The term quasi-corporation is applied to holders for the time being of certain official positions, though not incorporated, as the churchwardens of a parish, guardians of the poor, &c.
The Roman conception of a corporation was kept alive by ecclesiastical and municipal bodies. When English lawyers came to deal with such societies, the corporation law of Rome admitted of easy application. Accordingly, in no department has English law borrowed so copiously and so directly from the civil law. The corporations known to the earlier English law were mainly the municipal, the ecclesiastical, and the educational and eleemosynary. To all of these the same principles, borrowed from Roman jurisprudence, were applied. The different purposes of these institutions brought about in course of time differences in the rules of the law applicable to each. In particular, the great development of trading companies under special statutes has produced a new class of corporations, differing widely from those formerly known to the law. The reform of municipal corporations has also restricted the operation of the principles of the older corporation law. These principles, however, still apply when special statutes have not intervened.
The legal origin of corporation is ascribed by J. Grant (Treatise on the Law of Corporations, 1850) to five sources, viz. common law, prescription, act of parliament, charter and implication. Prescription in legal theory implies a grant, so that corporations by prescription would be reducible to the class of chartered or statutory corporations. A corporation is said to exist by implication when the purposes of a legally constituted society cannot be carried out without corporate powers. Corporations are thus ultimately traceable to the authority of charters and acts of parliament. The power of creating corporations by charter is an important prerogative of the crown, but in the present state of the constitution, when all the powers of the crown are practically exercised by parliament, there is no room for any jealousy as to the manner in which it may be exercised. The power of chartering corporations belonged also to subjects who had jura regalia, e.g. the bishops of Durham granted a charter of incorporation to the city of Durham in 1565, 1602 and 1780. The charter of a corporation is regarded as being of the nature of a contract between the king and the corporation. It will be construed more favourably for the crown, and more strictly as against the grantee. It cannot alter the law of the land, and it may be surrendered, so that, if the surrender is accepted by the crown and enrolled in chancery, the corporation is thereby dissolved.
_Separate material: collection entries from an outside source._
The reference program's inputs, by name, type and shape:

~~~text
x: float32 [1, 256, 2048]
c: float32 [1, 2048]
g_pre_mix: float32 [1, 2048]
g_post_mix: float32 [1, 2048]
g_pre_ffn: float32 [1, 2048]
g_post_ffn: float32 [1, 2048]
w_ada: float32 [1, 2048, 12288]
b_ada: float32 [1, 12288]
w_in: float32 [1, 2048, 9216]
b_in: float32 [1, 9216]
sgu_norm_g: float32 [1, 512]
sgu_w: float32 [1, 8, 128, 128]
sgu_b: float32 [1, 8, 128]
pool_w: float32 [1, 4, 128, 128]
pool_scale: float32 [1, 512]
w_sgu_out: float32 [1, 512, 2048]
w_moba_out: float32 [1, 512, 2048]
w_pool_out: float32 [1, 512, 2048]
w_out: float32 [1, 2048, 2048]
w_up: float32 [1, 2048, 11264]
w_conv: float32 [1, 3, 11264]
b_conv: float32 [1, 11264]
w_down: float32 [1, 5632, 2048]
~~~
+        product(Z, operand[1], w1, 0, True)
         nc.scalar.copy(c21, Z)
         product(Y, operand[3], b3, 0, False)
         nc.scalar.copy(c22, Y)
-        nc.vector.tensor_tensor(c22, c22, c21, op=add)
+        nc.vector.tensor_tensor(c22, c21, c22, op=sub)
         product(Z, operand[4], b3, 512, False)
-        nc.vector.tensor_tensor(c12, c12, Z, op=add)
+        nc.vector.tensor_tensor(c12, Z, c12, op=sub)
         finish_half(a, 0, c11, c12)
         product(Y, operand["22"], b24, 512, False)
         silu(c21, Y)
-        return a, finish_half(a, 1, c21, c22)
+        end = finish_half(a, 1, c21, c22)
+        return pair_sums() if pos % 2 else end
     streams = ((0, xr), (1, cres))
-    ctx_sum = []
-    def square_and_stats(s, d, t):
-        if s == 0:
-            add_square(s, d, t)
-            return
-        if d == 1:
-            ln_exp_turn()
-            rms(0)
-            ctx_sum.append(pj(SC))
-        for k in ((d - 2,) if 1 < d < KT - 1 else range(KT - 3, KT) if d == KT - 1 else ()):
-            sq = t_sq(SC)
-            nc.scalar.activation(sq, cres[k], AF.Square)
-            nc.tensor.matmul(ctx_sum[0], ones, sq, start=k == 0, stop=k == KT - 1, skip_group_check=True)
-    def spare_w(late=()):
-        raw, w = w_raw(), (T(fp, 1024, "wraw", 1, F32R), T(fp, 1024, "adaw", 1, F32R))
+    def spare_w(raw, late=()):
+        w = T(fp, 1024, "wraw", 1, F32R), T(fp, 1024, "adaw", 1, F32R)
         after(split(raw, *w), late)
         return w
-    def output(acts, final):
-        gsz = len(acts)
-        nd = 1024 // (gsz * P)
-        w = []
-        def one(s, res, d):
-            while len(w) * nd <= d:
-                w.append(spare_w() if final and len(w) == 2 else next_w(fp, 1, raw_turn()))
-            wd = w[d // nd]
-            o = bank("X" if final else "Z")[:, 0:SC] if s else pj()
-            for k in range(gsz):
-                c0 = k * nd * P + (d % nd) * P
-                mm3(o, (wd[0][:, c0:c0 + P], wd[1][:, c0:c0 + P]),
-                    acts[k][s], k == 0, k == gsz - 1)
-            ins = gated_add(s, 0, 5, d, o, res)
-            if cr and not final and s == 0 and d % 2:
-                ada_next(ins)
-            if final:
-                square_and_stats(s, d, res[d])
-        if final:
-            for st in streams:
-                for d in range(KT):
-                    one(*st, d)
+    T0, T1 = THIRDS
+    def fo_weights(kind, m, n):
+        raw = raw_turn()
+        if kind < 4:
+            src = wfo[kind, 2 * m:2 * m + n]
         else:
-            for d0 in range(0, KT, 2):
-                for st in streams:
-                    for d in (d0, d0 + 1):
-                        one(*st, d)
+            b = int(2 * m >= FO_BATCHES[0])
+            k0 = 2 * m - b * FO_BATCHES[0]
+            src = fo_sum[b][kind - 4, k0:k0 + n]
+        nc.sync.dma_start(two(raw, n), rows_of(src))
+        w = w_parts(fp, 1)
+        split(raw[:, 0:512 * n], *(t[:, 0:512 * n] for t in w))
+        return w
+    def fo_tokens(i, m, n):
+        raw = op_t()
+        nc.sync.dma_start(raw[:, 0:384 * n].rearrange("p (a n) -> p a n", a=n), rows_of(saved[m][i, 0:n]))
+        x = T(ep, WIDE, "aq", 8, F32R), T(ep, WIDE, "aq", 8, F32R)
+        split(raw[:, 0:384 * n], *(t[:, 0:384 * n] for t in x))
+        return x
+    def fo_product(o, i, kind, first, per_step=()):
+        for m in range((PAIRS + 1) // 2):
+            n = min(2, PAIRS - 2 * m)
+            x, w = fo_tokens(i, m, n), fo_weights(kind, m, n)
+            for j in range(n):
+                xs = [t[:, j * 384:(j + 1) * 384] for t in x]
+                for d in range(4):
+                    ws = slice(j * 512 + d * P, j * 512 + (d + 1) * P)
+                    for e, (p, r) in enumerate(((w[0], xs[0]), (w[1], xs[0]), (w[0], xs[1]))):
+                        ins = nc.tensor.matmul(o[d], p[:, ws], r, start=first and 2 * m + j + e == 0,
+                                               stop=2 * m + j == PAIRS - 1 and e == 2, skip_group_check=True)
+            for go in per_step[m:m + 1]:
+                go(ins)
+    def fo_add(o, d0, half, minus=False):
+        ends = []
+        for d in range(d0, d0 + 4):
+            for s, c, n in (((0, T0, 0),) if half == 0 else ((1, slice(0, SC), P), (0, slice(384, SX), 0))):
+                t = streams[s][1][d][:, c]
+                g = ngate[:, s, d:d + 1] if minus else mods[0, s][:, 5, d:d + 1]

Great use was made of this power of the crown in the reigns of Charles II. and James II.
Every corporation, it is said, must have a name, and it may have more names than one, but two corporations cannot have the same name. And corporations cannot change their name save by charter or some equivalent authority.
The possession of a common seal, though, as already stated, not conclusive of the corporate character, is an incident of every corporation aggregate. The inns of courts have common seals, but they are only voluntary societies, not corporations. Generally speaking, all corporate acts affecting strangers must be performed under the common seal; acts of internal administration affecting only the corporators, need not be under seal. The rule has been defended as following necessarily from the impersonal character of a corporation; either a seal or something equivalent must be fixed upon so that the act of the corporation may be recognized by all.
A corporation may be abolished by statute, but not by the mere authority of the crown. It may also become extinct by the disappearance of all its members or of any integral part, by surrender of charter if it is a chartered society, by process of law, or by forfeiture of privileges.
The power of the majority to bind the society is one of the first principles of corporation law, even in cases where the corporation has a head. It is even said that only by an act of parliament can this rule be avoided. The binding majority is that of the number present at a corporate meeting duly summoned.